It’s a late Friday afternoon, this means that somebody is going to tell you that the server is unresponsive, users are blocked and there is a imperative deadline for the business at 6PM (which you think is probably because they don’t want to be late to the happy hour), so you do what you do best: sigh and log on to see what’s going on with this instance.
You fire up SSMS, and damn, it’s real, you can’t connect!
You check the service, it’s up; The network, it’s up; Weirdly enough, you ask your colleague if he’s connected to the instance, yep he’s in
What’s going on?
Turns out, that SQL Server has a finite number of threads that it can create (indeed, a finite Thread Pool): Each connection needs a thread, queries need threads, even intellisense needs a thread (because it opens up a different connection) to work.
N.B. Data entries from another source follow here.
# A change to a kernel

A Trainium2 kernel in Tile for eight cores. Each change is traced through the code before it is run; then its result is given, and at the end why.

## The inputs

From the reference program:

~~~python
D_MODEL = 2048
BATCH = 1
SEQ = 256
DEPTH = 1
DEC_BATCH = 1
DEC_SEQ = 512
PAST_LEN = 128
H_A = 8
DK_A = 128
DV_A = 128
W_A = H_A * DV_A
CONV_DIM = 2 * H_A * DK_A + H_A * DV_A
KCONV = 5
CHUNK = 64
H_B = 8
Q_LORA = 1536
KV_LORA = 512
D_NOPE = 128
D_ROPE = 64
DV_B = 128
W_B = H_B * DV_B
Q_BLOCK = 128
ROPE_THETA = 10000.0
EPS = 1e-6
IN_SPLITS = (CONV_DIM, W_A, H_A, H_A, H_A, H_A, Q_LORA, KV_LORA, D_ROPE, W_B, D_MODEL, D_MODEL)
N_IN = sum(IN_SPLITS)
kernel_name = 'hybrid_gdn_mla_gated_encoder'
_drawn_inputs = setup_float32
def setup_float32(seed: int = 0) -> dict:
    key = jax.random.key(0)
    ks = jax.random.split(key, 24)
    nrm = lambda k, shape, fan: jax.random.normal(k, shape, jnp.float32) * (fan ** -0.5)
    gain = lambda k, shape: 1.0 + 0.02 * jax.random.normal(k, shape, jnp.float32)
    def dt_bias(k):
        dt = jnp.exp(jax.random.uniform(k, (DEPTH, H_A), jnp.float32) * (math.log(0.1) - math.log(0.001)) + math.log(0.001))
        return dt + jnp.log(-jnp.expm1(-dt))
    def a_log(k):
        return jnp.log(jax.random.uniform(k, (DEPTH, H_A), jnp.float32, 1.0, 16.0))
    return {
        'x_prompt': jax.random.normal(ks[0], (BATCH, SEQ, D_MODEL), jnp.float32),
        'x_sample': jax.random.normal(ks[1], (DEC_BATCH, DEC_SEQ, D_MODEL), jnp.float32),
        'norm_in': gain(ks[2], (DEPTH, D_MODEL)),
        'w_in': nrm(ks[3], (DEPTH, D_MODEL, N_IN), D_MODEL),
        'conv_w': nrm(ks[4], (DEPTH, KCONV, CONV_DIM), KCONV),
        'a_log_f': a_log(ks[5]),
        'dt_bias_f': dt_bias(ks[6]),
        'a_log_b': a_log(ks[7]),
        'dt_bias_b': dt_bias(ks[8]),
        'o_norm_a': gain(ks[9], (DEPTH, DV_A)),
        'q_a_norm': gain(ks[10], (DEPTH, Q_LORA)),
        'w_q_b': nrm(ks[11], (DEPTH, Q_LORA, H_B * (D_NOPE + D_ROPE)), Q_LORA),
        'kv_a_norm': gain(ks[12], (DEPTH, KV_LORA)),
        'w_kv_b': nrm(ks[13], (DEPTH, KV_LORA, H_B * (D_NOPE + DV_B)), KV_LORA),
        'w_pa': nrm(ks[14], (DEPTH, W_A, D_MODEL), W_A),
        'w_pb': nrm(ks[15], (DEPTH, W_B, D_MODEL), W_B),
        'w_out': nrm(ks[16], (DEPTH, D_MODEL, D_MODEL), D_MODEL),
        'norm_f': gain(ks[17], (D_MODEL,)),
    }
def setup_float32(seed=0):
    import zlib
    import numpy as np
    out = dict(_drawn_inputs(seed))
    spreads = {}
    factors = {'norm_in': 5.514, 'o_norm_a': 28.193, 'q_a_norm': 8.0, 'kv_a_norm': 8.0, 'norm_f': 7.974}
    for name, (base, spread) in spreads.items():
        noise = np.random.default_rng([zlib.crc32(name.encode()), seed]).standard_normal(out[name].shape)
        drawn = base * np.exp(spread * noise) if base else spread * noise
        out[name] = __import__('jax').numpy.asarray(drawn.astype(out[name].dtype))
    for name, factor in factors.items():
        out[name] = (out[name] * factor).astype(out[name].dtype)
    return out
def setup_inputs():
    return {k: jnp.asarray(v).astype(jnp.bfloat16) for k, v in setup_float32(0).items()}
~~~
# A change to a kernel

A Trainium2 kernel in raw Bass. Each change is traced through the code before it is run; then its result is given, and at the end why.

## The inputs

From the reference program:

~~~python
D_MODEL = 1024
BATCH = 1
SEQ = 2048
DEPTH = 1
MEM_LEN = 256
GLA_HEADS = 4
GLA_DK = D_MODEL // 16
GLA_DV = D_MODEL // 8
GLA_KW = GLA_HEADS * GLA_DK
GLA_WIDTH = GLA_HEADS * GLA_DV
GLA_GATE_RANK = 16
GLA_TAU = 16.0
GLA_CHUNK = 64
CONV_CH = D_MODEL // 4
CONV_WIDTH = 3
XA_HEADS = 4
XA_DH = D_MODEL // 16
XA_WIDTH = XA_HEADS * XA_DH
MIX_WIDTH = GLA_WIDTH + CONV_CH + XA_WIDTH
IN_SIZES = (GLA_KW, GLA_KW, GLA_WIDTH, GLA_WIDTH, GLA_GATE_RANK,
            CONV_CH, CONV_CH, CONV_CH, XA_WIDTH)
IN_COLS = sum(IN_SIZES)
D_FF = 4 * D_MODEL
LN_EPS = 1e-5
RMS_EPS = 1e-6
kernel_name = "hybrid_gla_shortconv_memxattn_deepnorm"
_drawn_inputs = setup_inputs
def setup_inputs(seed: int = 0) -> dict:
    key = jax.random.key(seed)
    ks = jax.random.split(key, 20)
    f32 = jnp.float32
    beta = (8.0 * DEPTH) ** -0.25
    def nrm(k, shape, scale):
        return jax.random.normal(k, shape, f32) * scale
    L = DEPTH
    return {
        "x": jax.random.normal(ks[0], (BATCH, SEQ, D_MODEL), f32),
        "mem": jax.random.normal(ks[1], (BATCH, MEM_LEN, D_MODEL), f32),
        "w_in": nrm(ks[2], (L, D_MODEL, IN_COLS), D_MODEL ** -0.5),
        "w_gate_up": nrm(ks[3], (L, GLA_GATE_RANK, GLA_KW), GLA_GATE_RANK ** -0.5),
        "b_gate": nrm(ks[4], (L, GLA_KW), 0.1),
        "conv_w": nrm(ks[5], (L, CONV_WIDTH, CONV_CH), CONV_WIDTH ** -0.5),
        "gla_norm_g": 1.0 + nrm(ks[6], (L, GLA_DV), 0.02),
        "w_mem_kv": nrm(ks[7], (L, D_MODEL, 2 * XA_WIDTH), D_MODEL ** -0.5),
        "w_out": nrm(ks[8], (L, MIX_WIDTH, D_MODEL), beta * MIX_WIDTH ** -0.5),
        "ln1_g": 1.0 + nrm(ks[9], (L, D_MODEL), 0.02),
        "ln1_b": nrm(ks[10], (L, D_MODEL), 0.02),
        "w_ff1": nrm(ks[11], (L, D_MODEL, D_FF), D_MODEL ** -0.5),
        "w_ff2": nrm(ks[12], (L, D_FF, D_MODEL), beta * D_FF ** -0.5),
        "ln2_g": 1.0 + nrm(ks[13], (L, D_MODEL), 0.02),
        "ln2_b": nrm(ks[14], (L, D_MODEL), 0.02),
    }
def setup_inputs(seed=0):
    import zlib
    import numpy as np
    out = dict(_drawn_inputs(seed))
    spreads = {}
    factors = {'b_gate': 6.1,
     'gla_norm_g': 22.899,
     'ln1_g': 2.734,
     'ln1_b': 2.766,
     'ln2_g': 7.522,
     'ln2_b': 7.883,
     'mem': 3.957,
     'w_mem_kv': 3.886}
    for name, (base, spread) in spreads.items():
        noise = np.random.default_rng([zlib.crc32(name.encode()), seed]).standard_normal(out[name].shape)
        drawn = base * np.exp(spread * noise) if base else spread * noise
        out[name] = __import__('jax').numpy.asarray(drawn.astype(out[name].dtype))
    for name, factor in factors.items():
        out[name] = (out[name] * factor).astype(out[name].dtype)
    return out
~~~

If you have a lot of activity going on, you have a lot of supermassive parallel queries going on, for some reason connections aren’t closed by an application, or whatever other reason that may be consuming threads, you’ll end up with a THREADPOOL wait stat, during which you can’t even open up a new connection to the DB(*), because you don’t have enough threads
(*) Luckily, SQL Server always thinks for you, and provides by default a single (hidden) thread for you to connect with in case of this kind of emergencies, called DAC
DAC supports only one user at the time and only locally by default (but you can enable remote login), it’s a single thread in a dedicated and separate scheduler in SQL Server
How to troubleshoot?
You would think that increasing the dimension of the Thread Pool will help you with this, right? Well, yes, it may in the short term, but that’s not a route that you want to follow, because your server has way more problems, this is just a symptom
The maximum number of thready, by default, depends on your core count and can be discovered in this way:
SELECT max_workers_count FROM sys.dm_os_sys_info
The thread pool can be exhausted in a various number of ways, for example the following:
- A lot of connections, each one running a query that’s running in parallel
- And maybe these queries are still running themselves, causing the issue, because there is another. unrelated, issue that prevents them from completing in a decent time
- A transaction is locking a pretty busy object in the Database and every other query is piling up waiting for the lock to be released, eventually starving the thread pool
- Rare, but maybe someone messed with the Max Worker Threads parameter in your sp_configure
i.e. , connect via DAC, launch sp_WhoIsActive and see what’s actually going on.